CS203A Course Project : A Tomasulo Algorithm Simulation Sketch
Hand out date: Nov 4, 2004
Due date: Dec 14-15, 2004
In this project, you will need to implement the Tomasulo algorithm for an out-of-order
execution pipeline architecture. It is preferred
that you write this project in C or C++. You should find one or two partner(s) to form a group
of two or three. Please document your source code as you develop it. On the due day, you will
demonstrate your project to me on a linux machine such as eon.cs.ucr.edu.
You will implement the following 4 stages: IF, Issue, Execute, and
Writeback. The tasks performed in each stage were explained in class. You can refer to the
detailed actions taken for bookkeeping from the textbook (Figure 3.5 on page 193). Those
will help you greatly in coding the dynamic scheduler.
You will implement only the FP pipeline. We will consider the following FUs:
- FP adder which can perform both FP add and FP sub; pipelined
- FP multiplier which performs FP multiplication; pipelined
- FP divider which performs FP division; not pipelined
- load unit; pipelined
- store unit; pipelined
- 32 general-purpose integer registers and 32 general-purpose
floating-point registers; infinite number of ports for each register file.
The hardware configuration should be fully parameterizable, i.e., the number of reservation
stations for each FU, and the number of execution cycles for each FU should all be the inputs
to your simulator.
You will need to simulate a "memory" which could be as simple as a data array. I'll leave
the implementation details to you as long as you have your own way of initializing the
memory and printing it out finally. During the demo, I will let you initialize your own memory
at the addresses and values I defined. Your simulator should be able to read and write to your own
memory correctly.
- Instructions
Data Transfer Instructions
| ld Fa, offset(Ra) | load a single precision floating point value to Fa |
| sd Fa, offset(Ra) | store a single precision floating point value to memory |
Control Transfer Instructions
| beq Rs, Rt, offset | if Rs==Rt then branch to PC+offset |
| bne Rs, Rt, offset | if Rs<>Rt then branch to PC+offset |
ALU Instructions
| add Rd, Rs, Rt | Rd = Rs+Rt |
| add.d Fd, Fs, Ft | Fd = Fs+Ft |
| addi Rt, Rs, immediate | Rt=Rs+immediate |
| sub Rd, Rs, Rt | Rd = Rs-Rt |
| sub.d Fd, Fs, Ft | Fd = Fs-Ft |
| mult.d Fd, Fs, Ft | Fd = Fs*Ft, assuming that Fd is enough to hold the result |
| div.d Fd, Fs, Ft | Fd = Fs/Ft |
Assume that each integer instruction takes only one cycle to finish (just as what we
discussed in class) and integer instructions do not contend resources with FP instructions.

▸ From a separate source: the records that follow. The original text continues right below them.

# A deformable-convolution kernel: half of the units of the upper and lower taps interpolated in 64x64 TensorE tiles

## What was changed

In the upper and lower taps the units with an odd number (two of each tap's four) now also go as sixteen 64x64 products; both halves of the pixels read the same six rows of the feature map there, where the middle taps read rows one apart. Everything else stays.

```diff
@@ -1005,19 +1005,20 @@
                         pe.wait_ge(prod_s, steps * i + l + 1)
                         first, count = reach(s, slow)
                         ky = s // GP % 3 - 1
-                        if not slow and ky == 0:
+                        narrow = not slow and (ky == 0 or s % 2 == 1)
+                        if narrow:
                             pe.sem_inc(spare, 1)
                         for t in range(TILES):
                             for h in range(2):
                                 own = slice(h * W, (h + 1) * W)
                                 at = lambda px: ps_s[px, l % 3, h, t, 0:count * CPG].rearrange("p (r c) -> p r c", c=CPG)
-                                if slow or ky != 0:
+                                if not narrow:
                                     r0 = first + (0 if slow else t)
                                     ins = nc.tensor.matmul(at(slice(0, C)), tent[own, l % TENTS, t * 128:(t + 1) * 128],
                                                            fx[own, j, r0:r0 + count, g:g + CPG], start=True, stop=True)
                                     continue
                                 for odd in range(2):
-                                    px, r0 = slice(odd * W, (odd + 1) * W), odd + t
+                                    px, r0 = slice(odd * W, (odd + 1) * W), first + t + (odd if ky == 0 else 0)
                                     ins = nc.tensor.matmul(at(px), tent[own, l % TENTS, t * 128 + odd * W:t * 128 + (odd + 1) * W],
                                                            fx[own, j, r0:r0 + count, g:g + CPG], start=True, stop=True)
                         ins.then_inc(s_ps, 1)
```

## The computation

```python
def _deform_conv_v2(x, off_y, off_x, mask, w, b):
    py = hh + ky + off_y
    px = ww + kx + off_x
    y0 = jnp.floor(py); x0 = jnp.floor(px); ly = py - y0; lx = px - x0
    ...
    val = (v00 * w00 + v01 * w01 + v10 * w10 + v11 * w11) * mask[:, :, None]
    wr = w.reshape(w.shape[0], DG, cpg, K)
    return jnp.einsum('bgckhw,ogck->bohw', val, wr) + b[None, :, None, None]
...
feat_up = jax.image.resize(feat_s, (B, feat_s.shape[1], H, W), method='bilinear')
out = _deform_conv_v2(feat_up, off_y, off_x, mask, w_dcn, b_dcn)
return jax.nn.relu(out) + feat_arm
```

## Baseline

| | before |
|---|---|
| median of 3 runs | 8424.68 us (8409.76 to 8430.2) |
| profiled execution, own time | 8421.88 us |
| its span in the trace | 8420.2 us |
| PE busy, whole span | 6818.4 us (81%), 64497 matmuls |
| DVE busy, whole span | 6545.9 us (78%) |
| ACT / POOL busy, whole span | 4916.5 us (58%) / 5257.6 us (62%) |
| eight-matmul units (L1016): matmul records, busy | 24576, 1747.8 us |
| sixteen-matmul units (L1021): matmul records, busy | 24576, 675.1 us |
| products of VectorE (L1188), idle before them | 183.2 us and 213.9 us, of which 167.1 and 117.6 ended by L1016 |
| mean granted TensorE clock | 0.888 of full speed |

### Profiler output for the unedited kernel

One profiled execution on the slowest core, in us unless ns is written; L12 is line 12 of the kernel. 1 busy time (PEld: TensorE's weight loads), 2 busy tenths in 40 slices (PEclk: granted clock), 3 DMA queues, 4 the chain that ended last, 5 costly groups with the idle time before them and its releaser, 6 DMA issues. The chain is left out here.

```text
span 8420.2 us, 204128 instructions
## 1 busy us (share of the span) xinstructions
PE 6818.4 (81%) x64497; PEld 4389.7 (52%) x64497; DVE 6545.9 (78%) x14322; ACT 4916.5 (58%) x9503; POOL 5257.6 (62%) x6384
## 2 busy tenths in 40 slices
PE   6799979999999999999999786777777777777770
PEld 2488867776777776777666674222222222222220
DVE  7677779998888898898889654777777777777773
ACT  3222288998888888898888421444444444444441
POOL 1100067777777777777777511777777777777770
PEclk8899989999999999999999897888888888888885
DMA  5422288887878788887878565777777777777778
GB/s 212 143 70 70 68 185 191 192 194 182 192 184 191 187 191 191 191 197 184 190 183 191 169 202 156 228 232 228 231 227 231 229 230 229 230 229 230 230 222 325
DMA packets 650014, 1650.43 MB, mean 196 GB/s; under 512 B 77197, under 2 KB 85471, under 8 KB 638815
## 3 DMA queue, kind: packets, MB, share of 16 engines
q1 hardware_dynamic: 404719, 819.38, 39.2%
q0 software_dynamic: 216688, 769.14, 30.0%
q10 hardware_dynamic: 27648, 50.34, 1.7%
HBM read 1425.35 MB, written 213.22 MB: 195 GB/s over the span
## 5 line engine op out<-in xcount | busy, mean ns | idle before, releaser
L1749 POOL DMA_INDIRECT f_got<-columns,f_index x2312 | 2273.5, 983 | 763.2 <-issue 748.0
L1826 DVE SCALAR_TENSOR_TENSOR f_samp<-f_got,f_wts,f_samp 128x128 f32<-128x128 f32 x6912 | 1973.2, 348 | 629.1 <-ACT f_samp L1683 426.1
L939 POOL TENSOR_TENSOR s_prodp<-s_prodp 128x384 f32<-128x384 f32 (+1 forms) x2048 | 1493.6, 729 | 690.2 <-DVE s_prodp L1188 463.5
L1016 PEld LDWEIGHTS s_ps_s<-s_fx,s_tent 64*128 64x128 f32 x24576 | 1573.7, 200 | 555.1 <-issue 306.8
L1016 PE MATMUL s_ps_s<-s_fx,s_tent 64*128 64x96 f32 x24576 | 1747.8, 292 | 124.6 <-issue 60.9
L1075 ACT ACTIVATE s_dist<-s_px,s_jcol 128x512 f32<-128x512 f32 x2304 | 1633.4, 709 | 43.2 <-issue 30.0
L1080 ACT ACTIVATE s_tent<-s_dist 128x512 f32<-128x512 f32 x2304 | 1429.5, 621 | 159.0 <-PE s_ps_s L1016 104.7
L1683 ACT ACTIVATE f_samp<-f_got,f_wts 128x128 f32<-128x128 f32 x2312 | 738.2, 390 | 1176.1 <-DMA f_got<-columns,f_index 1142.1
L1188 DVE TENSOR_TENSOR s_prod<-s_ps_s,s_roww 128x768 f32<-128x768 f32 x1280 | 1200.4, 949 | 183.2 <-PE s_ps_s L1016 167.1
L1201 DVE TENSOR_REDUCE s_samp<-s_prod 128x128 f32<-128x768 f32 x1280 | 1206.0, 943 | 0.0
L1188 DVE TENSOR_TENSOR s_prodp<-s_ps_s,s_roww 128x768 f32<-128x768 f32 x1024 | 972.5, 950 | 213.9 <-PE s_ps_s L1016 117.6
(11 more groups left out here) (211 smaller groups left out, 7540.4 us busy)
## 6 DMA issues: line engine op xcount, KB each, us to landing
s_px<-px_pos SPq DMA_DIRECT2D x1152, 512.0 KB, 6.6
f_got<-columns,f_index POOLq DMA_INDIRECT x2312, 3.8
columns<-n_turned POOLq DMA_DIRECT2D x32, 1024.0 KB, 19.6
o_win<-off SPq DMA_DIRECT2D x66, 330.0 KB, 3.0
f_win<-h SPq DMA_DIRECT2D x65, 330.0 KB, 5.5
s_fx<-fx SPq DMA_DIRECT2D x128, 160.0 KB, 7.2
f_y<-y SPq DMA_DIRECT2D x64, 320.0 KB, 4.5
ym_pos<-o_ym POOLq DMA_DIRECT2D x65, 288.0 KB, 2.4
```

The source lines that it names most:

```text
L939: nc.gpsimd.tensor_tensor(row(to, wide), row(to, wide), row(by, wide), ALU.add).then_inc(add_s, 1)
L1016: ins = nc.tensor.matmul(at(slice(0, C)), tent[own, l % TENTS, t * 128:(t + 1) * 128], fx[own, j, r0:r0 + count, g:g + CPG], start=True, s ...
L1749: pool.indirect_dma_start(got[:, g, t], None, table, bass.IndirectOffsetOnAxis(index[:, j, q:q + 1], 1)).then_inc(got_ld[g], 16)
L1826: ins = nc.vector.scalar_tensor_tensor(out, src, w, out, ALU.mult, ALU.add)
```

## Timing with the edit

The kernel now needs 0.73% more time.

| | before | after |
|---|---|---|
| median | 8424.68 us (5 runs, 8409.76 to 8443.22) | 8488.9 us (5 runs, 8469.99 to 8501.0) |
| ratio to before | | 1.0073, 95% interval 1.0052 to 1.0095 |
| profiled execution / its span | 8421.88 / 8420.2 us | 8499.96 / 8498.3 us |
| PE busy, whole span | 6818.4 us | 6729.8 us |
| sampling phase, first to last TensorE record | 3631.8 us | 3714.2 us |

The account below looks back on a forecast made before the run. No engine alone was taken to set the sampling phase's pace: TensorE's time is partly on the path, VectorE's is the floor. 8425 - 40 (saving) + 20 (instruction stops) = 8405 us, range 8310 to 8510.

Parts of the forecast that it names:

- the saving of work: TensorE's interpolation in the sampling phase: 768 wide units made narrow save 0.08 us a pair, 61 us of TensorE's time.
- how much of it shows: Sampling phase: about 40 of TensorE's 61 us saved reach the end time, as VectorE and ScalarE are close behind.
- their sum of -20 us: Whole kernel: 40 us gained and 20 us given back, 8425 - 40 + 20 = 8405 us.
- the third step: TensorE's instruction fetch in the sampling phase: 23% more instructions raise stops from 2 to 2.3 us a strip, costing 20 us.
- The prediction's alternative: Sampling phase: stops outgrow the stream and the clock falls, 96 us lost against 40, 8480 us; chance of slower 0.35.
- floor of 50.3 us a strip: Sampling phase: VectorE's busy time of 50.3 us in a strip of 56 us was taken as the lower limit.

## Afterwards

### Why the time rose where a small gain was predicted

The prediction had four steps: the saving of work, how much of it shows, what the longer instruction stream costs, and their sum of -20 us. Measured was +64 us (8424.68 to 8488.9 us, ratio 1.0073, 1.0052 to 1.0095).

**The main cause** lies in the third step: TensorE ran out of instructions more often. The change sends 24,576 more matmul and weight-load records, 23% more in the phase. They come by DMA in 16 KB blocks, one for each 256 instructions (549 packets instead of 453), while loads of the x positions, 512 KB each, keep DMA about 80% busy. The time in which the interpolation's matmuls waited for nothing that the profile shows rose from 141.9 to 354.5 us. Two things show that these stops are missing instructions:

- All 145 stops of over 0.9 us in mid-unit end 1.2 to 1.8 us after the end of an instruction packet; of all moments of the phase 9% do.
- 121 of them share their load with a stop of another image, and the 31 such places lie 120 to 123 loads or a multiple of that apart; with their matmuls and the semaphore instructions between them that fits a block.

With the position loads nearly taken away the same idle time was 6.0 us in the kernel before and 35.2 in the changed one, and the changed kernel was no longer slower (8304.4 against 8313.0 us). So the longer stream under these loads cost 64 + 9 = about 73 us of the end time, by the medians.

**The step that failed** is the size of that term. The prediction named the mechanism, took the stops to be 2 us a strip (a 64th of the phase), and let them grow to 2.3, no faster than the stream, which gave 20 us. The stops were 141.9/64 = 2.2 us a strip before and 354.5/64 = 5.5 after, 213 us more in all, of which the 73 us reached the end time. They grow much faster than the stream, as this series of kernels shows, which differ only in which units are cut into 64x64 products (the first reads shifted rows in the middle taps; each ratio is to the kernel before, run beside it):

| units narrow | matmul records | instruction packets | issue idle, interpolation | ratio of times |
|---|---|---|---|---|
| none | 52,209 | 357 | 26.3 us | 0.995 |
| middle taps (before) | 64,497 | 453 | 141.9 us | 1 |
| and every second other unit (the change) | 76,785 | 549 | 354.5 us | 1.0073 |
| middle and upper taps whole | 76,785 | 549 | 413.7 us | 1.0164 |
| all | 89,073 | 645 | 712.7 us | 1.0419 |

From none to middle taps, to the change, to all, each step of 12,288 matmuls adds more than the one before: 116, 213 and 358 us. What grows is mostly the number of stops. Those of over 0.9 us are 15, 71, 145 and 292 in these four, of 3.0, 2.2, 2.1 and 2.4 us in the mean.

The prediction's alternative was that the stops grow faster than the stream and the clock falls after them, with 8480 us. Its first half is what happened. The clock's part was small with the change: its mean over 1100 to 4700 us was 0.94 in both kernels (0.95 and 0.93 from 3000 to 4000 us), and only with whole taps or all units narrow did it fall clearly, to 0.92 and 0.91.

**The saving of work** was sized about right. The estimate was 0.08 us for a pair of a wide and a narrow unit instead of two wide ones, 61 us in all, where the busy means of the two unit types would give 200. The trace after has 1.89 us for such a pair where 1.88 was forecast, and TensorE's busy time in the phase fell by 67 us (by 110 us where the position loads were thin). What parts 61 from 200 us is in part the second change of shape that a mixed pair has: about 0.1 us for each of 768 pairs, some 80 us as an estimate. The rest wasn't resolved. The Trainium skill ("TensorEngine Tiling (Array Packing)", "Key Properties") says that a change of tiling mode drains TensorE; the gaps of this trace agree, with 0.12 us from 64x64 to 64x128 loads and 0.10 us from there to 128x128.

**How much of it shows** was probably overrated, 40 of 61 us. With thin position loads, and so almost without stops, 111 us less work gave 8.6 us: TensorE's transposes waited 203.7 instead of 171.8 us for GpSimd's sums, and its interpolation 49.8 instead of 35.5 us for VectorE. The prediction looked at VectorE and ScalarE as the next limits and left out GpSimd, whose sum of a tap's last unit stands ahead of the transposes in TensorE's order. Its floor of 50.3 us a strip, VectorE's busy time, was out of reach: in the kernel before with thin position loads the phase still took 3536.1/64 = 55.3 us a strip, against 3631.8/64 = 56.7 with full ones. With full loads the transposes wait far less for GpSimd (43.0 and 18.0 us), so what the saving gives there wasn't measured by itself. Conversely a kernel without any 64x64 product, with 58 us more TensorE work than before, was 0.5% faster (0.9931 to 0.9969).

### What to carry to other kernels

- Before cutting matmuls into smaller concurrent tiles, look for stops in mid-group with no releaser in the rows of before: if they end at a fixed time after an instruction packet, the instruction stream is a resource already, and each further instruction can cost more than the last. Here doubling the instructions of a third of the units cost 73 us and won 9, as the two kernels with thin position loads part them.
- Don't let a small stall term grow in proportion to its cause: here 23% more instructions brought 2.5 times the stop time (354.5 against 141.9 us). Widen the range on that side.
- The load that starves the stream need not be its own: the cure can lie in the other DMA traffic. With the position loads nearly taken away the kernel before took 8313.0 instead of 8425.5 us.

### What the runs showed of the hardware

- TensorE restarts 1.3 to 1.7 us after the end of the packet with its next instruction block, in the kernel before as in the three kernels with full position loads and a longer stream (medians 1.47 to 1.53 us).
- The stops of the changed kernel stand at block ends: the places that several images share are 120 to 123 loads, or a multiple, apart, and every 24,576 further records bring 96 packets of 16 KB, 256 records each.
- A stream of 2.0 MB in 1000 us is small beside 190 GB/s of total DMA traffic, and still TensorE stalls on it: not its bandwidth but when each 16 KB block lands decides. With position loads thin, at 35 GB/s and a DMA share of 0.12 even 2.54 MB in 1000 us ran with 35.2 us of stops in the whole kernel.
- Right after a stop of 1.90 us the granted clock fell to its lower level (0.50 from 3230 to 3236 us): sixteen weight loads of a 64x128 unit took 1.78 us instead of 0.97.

The input to your simulator is a text file containing assembly instructions specified in
the above format. Read the input file and proceed your simulation with reading the file
line by line as if you are fetching binary instructions from an instruction memory.
The ID stage is also simplified to parsing the assembly instruction as opposed to decoding the binary.
Other inputs are: FU execution cycles as well as their allocated reservation station numbers.
I will leave it to you on how to define the input format.
The output from your program should contain messages about
the final instruction status table including the cycle information
in each stage. It is possible that during the demo, I ask you to print out
the status of the reservation status table and register result status table
at any cycle.
The program execution results should be reflected in the integer register
file, floating point register file, and the memory. You should provide clear
output information of those.
- Tips:
- Write your own test code. Come up with the solutions by going through
the algorithm cycle by cycle. Before you start coding, you should first
understand fully how the algorithm works. Developing your own test cases helps a lot.
- Start from small sample code, one instruction at a time.
If a single instruction doesn't work, neither does a sequence of code.
- Vary the input parameters during debugging. For example, change the
number of reservation numbers and the FU execution latencies, and see how your
program reacts.
- Write a powerful print_stat() that can generate pretty on-screen
display of the reservation station status, instruction status, and the
register result status on every cycle. This can be of great help in debugging.
- Also design a clear output display for registers and memory contents.
This can help improve my impression on your code quality.
- Divide the work among the group members. When you can distribute the load
in a team efficiently, you can improve your time management and the quality of your project.
- Make plans ahead of time. Conquer the project step by step. For example, instruction parsing,
input interface, and output display can all be done first and separately. Leave at least one
week for final testing and debugging. Don't wait till last minute.